> _Data excerpts_:
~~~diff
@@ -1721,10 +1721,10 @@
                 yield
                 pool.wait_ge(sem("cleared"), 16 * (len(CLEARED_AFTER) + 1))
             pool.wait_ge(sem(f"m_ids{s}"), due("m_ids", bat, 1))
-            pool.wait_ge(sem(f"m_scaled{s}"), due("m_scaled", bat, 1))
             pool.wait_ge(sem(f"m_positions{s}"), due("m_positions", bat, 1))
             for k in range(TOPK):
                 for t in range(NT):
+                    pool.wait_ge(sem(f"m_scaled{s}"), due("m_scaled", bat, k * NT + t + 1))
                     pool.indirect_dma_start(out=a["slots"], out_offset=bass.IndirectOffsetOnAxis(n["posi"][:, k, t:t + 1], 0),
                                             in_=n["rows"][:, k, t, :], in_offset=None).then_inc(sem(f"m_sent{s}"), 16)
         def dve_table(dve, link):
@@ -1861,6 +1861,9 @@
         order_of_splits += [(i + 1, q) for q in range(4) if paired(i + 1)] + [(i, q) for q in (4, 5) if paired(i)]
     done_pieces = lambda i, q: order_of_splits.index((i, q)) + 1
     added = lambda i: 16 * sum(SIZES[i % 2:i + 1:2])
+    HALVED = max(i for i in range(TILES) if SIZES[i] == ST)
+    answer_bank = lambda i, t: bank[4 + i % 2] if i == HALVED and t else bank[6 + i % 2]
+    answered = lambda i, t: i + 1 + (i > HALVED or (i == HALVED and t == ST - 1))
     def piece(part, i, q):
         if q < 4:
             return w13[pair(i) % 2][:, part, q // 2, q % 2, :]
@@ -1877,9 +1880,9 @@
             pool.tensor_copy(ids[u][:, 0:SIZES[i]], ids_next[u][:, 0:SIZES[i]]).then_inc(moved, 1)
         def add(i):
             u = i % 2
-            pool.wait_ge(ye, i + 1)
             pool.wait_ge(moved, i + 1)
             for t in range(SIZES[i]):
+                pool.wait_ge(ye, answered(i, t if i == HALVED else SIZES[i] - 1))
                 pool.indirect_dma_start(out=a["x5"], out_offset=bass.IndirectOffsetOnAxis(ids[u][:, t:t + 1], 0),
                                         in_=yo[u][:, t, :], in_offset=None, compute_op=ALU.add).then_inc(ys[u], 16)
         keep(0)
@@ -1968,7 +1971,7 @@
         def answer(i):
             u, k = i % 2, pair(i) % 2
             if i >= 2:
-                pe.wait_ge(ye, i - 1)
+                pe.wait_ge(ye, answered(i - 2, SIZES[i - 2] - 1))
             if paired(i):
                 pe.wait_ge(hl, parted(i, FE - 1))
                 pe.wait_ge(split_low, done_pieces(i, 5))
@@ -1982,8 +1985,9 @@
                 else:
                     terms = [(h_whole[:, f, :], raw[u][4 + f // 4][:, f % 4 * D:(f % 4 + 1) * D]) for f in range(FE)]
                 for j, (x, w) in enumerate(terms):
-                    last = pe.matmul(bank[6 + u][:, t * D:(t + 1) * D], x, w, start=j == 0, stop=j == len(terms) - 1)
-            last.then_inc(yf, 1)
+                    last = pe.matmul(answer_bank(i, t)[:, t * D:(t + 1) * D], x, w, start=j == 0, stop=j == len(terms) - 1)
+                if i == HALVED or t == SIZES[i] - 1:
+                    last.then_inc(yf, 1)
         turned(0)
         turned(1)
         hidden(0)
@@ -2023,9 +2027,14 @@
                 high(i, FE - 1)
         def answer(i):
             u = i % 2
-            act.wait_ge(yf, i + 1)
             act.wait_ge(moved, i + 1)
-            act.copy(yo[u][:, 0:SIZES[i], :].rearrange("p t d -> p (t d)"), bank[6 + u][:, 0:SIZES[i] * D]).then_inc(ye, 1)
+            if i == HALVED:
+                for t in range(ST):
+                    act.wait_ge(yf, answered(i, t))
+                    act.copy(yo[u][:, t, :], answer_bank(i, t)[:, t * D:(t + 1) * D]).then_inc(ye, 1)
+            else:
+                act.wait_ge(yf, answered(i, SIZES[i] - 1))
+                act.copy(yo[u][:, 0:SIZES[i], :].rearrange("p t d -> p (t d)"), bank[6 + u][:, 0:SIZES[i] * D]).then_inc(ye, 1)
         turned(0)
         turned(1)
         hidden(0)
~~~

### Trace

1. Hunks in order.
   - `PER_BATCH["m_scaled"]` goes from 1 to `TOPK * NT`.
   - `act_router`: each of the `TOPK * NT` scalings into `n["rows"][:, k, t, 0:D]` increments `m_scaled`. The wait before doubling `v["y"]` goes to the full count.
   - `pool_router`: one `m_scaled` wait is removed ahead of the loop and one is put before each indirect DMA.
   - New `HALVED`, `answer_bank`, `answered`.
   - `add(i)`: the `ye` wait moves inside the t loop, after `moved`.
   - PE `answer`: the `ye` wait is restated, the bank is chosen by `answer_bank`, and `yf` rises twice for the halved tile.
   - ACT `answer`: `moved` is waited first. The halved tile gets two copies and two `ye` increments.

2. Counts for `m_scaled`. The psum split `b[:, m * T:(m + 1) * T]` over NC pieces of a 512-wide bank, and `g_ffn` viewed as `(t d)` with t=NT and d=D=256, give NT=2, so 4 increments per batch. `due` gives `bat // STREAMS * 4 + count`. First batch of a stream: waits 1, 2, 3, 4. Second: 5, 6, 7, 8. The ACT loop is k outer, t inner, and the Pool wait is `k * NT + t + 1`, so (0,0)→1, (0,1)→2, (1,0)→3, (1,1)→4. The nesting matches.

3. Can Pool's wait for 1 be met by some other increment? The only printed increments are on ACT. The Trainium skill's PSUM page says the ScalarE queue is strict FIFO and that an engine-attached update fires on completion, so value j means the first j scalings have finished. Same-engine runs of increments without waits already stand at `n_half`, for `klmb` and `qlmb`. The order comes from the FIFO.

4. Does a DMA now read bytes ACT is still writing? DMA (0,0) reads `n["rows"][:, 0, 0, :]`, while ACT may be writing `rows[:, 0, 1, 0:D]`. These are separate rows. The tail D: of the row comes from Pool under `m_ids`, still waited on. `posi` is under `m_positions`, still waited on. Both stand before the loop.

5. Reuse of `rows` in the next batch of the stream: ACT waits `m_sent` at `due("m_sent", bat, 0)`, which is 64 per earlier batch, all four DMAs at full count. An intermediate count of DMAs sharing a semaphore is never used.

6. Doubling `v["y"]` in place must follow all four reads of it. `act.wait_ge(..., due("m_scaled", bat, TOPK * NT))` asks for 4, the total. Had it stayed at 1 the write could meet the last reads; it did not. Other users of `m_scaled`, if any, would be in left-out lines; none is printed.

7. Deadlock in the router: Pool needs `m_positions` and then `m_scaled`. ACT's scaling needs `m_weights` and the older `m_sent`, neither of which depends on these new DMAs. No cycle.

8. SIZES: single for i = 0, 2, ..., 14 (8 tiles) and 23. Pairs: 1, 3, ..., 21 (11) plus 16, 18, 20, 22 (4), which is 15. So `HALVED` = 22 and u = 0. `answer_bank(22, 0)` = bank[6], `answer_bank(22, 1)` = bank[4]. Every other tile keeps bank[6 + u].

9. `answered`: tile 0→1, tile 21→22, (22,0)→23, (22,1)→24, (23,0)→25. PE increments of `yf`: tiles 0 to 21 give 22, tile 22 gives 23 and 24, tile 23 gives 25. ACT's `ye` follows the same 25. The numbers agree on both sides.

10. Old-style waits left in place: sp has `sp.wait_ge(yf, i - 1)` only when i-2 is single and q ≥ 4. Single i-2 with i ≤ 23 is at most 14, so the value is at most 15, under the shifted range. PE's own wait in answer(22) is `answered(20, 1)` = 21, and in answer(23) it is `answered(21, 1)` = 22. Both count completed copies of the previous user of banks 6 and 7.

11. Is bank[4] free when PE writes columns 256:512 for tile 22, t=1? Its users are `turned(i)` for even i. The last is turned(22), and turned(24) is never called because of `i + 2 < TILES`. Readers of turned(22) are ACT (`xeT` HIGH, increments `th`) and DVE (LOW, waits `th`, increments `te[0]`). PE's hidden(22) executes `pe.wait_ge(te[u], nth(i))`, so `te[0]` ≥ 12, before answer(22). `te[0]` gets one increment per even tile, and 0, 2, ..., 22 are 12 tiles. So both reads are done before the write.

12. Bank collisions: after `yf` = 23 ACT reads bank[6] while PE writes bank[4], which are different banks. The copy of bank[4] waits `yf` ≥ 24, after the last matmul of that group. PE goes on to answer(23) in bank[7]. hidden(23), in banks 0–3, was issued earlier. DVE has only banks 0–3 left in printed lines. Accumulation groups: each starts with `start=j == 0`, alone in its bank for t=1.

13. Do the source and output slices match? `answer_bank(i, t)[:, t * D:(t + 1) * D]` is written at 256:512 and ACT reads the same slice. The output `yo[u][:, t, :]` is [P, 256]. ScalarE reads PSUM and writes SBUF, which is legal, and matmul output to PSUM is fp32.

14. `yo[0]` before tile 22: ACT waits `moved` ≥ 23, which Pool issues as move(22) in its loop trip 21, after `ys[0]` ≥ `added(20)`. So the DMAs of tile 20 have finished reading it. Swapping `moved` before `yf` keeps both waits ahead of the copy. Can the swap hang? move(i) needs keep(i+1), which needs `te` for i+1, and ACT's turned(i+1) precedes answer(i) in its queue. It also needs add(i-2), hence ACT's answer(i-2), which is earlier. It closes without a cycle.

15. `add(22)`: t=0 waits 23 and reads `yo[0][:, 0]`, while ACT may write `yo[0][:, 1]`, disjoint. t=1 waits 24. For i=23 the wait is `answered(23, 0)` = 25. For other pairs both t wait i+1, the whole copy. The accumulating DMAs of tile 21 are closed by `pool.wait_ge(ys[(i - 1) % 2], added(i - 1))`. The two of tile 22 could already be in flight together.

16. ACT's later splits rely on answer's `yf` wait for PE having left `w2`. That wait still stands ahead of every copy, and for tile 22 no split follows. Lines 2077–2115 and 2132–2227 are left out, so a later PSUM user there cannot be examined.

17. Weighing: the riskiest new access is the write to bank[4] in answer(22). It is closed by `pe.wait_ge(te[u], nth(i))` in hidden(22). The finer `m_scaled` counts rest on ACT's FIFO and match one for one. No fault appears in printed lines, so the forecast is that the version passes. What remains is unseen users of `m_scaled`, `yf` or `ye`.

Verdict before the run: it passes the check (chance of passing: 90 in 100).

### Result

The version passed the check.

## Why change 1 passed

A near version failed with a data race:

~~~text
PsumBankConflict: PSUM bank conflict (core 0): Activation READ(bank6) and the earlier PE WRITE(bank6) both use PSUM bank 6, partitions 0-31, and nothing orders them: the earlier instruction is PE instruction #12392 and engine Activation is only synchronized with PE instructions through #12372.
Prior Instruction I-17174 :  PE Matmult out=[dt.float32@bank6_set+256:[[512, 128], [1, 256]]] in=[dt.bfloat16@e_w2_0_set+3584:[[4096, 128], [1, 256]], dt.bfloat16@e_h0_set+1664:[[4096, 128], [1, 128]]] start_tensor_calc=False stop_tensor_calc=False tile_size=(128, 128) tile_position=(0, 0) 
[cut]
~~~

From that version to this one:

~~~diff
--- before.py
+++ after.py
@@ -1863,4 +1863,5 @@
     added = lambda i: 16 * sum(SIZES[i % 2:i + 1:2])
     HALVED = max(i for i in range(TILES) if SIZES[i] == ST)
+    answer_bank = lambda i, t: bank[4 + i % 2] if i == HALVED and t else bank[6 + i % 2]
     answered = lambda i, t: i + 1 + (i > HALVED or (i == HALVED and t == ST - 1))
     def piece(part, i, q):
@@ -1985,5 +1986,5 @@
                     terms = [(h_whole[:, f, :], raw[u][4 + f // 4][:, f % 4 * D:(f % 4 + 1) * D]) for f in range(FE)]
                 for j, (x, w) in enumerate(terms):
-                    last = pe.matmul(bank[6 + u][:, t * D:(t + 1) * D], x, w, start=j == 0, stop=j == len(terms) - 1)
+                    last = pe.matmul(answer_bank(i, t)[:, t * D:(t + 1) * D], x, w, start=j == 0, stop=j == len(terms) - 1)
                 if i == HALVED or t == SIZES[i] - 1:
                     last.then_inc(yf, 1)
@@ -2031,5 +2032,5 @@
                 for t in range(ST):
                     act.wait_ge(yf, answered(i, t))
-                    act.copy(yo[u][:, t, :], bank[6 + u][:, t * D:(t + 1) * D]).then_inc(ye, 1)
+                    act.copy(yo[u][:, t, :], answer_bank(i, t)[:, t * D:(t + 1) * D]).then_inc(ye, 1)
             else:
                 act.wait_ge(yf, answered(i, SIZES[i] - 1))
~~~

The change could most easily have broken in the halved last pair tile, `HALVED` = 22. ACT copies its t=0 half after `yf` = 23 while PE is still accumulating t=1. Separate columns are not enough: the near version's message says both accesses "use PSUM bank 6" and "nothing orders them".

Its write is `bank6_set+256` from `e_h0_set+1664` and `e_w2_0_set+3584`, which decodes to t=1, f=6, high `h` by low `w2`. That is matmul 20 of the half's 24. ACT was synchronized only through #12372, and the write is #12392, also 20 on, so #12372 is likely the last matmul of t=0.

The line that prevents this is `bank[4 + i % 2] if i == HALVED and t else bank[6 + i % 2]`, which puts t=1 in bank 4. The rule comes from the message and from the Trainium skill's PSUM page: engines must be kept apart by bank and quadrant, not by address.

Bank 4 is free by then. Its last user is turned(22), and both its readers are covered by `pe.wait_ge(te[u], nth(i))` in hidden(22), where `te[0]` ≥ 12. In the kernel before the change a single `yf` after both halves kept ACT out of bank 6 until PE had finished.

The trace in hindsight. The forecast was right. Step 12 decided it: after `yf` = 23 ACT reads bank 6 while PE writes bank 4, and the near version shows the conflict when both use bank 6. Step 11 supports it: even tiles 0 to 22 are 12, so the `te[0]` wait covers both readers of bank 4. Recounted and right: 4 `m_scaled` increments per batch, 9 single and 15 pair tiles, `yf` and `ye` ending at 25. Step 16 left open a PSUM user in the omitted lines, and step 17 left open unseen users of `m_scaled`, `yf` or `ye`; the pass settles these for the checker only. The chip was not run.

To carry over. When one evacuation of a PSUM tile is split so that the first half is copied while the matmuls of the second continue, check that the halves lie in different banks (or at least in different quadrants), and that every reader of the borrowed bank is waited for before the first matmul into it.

> _About this task_: Looking at the records above, return exactly the lines from the line with "wait moves inside" to the line with "7. Deadlock in", both ends included.

> _Response area_:
   - `add(i)`: the `ye` wait moves inside the t loop, after `moved`.
   - PE `answer`: the `ye` wait is restated, the bank is chosen by `answer_bank`, and `yf` rises twice for the halved tile.
   - ACT `answer`: `moved` is waited first. The halved tile gets two copies and two `ye` increments.

2. Counts for `m_scaled`. The psum split `b[:, m * T:(m + 1) * T]` over NC pieces of a 512-wide bank, and `g_ffn` viewed as `(t d)` with t=NT and d=D=256, give NT=2, so 4 increments per batch. `due` gives `bat // STREAMS * 4 + count`. First batch of a stream: waits 1, 2, 3, 4. Second: 5, 6, 7, 8. The ACT loop is k outer, t inner, and the Pool wait is `k * NT + t + 1`, so (0,0)→1, (0,1)→2, (1,0)→3, (1,1)→4. The nesting matches.

3. Can Pool's wait for 1 be met by some other increment? The only printed increments are on ACT. The Trainium skill's PSUM page says the ScalarE queue is strict FIFO and that an engine-attached update fires on completion, so value j means the first j scalings have finished. Same-engine runs of increments without waits already stand at `n_half`, for `klmb` and `qlmb`. The order comes from the FIFO.

4. Does a DMA now read bytes ACT is still writing? DMA (0,0) reads `n["rows"][:, 0, 0, :]`, while ACT may be writing `rows[:, 0, 1, 0:D]`. These are separate rows. The tail D: of the row comes from Pool under `m_ids`, still waited on. `posi` is under `m_positions`, still waited on. Both stand before the loop.

5. Reuse of `rows` in the next batch of the stream: ACT waits `m_sent` at `due("m_sent", bat, 0)`, which is 64 per earlier batch, all four DMAs at full count. An intermediate count of DMAs sharing a semaphore is never used.

6. Doubling `v["y"]` in place must follow all four reads of it. `act.wait_ge(..., due("m_scaled", bat, TOPK * NT))` asks for 4, the total. Had it stayed at 1 the write could meet the last reads; it did not. Other users of `m_scaled`, if any, would be in left-out lines; none is printed.

7. Deadlock in the router: Pool needs `m_positions` and then `m_scaled`. ACT's scaling needs `m_weights` and the older `m_sent`, neither of which depends on these new DMAs. No cycle.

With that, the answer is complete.